I’d like to show you the current draft of the FOC Stepper Driver I designed. I already mentioned a few details in my previous thread, but now I’d like to give a full overview.
Before I go into details, these are the design goals/specifications I’m looking to achieve (ideally, not necessarily with the first revision):
- Suitable for common NEMA 17 stepper motors - more specifically, I’m looking at the 42STH48-2504AH or the similar 42STH48-2504AC
- Step Angle: 1.8°
- Phase Resistance: 1.2 Ω
- Phase Inductance: 1.5 mH
- Rated Phase Current: 2.5 A
- Target application: High-performance 3D printers built using the Klipper firmware
- Ideally, the finished driver would be able to perform on par with common stepper drivers (e.g. TMC2209/TMC5160) in the typical kinematic profiles of 3D printers. When supplied with 48V, I’m looking to achieve speeds of 1600 mm/s with acceleration up to 20000-30000 mm/s^2. With a common configuration of 20T 2GT (2mm pitch) pulleys, this is equivalent to 2400 rpm.
- Ideally, the FOC driver would outperform the regular current chopper drivers in terms of noise and current consumption.
- Motor voltage up to 48V - although I’m likely going to start testing with 24V
At the moment, I’m not sure whether the goals are achievable or if the limitations of stepper FOC (high pole count requiring high encoder resolution) are too restricting.
For the first prototype, I’ve made the following choices:
- I’m sticking to the Arduino form factor and won’t integrate a MCU into the board. I have an STM Nucleo-64 board with a STM32G431 I plan to use initially.
- Four layer design, inner layers used for ground plane and power (48V/12V/3.3V).
- Maximum nominal motor voltage 48V, all components interfacing with motor voltage are rated for 60V or higher to account for any voltage spikes.
- Maximum phase current: 3A
- Nominal 12V gate driver input. I considered integrating a high input voltage buck converter (e.g. XL7005) into the design, but skipped this due to the added complexity. However, it is quite important that the gate driver voltage is always present whenever the motor voltage is present, as I didn’t integrate any pull-downs on the main MOSFET gates for simplicity. Only the gate driver inputs have pull-downs.
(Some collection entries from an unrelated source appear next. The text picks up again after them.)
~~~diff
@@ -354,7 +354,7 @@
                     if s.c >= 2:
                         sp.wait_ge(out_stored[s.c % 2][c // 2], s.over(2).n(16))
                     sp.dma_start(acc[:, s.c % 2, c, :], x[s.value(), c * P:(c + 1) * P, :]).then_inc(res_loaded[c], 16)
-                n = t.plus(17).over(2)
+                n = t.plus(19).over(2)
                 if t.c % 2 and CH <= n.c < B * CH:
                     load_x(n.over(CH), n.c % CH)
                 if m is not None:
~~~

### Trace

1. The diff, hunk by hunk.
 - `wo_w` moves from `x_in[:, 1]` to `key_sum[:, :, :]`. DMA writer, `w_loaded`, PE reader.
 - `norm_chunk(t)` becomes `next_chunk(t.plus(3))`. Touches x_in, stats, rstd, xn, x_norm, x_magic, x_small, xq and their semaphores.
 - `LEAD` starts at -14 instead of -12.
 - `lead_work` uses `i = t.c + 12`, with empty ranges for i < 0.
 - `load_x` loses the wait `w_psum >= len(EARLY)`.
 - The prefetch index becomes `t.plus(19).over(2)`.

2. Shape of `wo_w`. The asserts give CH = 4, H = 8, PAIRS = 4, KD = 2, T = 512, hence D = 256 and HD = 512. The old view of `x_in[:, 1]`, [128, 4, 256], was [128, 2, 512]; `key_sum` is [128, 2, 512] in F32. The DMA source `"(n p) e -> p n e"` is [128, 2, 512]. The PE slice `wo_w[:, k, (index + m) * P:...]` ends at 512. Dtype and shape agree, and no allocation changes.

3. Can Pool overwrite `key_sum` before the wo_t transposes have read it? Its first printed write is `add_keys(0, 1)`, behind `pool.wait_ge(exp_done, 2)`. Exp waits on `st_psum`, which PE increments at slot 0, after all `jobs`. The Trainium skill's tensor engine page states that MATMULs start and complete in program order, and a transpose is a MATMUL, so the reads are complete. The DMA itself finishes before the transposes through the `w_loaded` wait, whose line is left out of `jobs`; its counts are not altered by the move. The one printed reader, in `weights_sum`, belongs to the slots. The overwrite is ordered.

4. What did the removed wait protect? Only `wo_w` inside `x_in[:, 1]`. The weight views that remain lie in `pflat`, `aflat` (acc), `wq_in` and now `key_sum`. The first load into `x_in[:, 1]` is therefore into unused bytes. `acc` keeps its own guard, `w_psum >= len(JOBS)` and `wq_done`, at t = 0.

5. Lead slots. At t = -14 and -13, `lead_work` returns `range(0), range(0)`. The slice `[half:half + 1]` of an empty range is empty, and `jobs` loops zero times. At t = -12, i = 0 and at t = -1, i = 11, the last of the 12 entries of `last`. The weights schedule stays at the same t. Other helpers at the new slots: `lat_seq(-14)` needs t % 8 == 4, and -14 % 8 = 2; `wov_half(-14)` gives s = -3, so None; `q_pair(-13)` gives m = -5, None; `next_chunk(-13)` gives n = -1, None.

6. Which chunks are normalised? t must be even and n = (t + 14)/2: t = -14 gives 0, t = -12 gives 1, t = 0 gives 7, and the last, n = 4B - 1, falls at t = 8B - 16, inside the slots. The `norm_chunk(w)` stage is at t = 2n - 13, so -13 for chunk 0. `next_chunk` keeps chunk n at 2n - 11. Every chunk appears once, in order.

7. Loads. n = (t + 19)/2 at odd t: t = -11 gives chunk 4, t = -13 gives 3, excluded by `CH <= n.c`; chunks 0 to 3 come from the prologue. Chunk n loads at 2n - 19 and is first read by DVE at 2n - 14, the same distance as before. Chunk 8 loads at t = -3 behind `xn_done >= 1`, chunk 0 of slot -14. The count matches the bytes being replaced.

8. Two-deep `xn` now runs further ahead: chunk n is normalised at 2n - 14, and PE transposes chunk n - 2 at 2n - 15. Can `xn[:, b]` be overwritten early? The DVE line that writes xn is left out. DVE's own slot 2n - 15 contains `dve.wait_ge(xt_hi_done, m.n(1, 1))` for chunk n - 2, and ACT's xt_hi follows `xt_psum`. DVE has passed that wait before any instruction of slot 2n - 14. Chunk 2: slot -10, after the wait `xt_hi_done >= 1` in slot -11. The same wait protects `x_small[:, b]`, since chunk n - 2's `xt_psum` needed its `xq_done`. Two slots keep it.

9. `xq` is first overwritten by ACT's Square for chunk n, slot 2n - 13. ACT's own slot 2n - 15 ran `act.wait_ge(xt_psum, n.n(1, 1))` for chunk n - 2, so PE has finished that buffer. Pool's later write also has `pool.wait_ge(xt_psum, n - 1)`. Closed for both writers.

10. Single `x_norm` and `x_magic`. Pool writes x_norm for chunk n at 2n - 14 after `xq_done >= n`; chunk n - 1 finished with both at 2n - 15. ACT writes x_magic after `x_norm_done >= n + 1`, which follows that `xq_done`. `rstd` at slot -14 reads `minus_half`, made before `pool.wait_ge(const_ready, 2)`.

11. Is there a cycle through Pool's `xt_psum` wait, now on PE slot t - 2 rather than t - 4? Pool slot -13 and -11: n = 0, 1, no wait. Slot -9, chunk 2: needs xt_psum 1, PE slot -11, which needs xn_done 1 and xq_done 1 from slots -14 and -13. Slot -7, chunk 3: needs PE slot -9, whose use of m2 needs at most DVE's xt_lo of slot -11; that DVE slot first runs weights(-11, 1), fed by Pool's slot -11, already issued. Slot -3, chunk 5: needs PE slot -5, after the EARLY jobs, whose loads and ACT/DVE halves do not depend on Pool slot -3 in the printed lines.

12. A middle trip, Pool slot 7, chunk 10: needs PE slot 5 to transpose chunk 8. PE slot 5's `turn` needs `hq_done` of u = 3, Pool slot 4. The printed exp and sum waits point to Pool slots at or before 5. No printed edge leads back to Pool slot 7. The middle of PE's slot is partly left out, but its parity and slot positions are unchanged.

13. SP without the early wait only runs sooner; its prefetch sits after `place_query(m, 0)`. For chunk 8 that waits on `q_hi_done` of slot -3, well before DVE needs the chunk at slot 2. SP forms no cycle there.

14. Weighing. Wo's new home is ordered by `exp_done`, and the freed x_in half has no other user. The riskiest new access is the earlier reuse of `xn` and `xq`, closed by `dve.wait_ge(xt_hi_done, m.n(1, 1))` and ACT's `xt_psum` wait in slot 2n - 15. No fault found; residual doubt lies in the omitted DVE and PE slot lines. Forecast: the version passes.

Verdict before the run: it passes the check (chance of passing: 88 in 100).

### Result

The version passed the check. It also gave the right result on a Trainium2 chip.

- 12V can optionally be connected to the Arduino VIN port
- HSBB6254 dual N-channel MOSFETs, rated for 60V and 20A.
- DGD0506 gate drivers
- Low-side current sensing using INA181A1 shunt amplifiers - these are actually pretty nice as they allow setting a midpoint reference externally
- Keystone 3568 blade fuse holder. Not really necessary for the first prototype, but I saw these on another driver board and liked the fuse form factor.
- Two NTC thermistors for bridge temperature sensing
- On-board 3.3V LDO as an analog supply - used to supply the INA181s and the thermistors. I wasn’t quite sure how noisy the Nucleo-64 3.3V supply might be, and small 3.3V LDOs are cheap.
There are some details I’m still wondering about - I’d appreciate any input on this:
- I’m looking to add some test points to measure the gate voltages, but I’m a little concerned about accidentally shorting stuff on the PCB (since the test points would be rather close to pads and pins carrying high voltage and/or high current).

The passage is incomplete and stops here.